[Stored items]

_ _ _

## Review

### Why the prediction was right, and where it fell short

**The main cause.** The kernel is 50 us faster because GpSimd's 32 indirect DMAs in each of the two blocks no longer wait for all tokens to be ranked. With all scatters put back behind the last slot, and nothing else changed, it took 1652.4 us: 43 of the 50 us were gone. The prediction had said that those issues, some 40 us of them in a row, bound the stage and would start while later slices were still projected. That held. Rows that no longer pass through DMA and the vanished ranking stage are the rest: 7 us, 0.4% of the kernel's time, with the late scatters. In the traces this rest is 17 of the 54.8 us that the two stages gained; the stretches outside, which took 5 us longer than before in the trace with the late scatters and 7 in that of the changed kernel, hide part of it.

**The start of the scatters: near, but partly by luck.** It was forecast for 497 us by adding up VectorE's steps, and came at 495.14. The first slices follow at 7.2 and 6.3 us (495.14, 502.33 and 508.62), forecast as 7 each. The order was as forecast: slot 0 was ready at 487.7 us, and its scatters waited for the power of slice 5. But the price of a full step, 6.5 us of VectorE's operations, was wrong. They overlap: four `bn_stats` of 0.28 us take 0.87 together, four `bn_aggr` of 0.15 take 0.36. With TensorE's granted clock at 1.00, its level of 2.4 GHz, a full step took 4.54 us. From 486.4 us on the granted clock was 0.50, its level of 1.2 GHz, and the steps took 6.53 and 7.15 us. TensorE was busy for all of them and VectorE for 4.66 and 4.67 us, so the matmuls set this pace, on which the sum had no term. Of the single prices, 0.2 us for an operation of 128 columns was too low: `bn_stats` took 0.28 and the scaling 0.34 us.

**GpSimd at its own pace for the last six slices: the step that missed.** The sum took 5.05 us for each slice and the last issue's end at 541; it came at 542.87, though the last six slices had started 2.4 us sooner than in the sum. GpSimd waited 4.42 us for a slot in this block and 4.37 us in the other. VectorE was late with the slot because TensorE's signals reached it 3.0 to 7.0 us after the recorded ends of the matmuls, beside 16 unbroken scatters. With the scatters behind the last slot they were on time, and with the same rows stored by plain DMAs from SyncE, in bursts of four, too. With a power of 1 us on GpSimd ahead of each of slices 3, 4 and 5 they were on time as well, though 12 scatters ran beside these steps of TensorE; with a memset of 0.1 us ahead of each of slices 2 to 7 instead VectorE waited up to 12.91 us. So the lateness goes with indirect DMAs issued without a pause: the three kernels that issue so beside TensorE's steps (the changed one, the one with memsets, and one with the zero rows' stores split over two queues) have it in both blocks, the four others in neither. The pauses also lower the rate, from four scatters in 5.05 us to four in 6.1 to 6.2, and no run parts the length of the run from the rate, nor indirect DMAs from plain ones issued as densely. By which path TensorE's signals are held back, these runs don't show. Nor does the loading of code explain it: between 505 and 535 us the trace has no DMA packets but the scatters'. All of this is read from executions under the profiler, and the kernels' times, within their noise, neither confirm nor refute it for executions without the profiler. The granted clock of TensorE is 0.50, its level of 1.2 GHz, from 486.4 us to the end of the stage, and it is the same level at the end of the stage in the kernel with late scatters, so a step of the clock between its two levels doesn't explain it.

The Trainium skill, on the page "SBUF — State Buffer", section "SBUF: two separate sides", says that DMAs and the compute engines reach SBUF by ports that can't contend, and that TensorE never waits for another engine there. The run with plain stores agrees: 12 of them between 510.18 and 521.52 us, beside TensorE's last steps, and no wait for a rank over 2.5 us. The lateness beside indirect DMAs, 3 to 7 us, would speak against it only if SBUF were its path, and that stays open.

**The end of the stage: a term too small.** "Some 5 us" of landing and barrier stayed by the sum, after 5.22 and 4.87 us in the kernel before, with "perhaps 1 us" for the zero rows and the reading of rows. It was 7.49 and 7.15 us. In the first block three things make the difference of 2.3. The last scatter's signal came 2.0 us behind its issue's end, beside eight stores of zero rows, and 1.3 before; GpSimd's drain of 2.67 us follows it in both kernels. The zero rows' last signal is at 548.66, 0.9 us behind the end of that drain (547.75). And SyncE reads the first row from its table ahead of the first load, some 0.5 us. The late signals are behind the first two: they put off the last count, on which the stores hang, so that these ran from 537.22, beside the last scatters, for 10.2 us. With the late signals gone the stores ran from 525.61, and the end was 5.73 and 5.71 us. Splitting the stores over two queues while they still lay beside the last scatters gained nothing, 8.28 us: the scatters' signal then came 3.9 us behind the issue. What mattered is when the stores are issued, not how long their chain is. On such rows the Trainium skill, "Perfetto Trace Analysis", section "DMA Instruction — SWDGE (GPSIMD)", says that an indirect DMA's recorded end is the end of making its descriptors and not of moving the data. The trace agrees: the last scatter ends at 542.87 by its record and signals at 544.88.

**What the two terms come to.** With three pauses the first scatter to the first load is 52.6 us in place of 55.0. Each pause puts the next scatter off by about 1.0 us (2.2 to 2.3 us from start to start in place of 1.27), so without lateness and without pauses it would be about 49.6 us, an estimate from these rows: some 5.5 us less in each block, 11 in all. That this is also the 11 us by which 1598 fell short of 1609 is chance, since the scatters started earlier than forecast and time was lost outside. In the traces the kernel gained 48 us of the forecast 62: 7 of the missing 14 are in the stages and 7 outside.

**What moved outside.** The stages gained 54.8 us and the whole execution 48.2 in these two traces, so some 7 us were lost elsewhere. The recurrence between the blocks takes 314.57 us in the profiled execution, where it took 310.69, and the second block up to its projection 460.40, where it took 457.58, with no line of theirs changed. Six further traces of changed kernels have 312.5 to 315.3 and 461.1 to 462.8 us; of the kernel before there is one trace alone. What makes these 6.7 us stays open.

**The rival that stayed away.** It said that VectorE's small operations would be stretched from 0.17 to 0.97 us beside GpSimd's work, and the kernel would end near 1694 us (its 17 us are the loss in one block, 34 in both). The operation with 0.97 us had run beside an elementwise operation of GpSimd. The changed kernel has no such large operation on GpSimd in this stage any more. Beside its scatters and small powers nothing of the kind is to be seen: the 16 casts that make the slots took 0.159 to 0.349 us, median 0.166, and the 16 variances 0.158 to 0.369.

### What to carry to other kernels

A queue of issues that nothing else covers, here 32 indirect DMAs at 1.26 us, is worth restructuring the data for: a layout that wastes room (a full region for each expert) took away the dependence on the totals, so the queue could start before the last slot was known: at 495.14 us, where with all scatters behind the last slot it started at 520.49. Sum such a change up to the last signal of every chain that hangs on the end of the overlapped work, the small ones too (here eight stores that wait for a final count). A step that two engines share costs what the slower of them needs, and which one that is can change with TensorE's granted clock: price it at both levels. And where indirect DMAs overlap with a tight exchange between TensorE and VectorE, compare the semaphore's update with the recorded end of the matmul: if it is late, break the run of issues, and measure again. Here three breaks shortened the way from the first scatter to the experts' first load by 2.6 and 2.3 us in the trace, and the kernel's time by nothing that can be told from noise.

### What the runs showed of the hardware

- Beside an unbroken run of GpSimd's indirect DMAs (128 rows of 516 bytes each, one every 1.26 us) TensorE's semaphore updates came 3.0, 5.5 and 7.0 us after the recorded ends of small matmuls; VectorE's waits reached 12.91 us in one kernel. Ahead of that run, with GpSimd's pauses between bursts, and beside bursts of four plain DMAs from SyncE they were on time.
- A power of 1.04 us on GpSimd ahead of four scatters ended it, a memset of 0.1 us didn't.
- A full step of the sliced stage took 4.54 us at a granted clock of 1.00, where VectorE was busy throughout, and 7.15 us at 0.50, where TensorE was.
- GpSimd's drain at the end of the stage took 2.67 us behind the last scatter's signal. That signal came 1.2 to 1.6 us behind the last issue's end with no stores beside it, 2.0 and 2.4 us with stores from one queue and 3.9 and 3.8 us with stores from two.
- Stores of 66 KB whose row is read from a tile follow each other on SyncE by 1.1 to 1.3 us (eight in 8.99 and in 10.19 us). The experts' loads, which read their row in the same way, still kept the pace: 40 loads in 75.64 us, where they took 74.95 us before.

_ _ _

→ Your objective
Restate word for word the entries above, starting at the line with "### Why the" and ending at the line with "part of it.", inclusive, and no others.

→ Reply
### Why the prediction was right, and where it fell short

**The main cause.** The kernel is 50 us faster because GpSimd's 32 indirect DMAs in each of the two blocks no longer wait for all tokens to be ranked. With all scatters put back behind the last slot, and nothing else changed, it took 1652.4 us: 43 of the 50 us were gone. The prediction had said that those issues, some 40 us of them in a row, bound the stage and would start while later slices were still projected. That held. Rows that no longer pass through DMA and the vanished ranking stage are the rest: 7 us, 0.4% of the kernel's time, with the late scatters. In the traces this rest is 17 of the 54.8 us that the two stages gained; the stretches outside, which took 5 us longer than before in the trace with the late scatters and 7 in that of the changed kernel, hide part of it.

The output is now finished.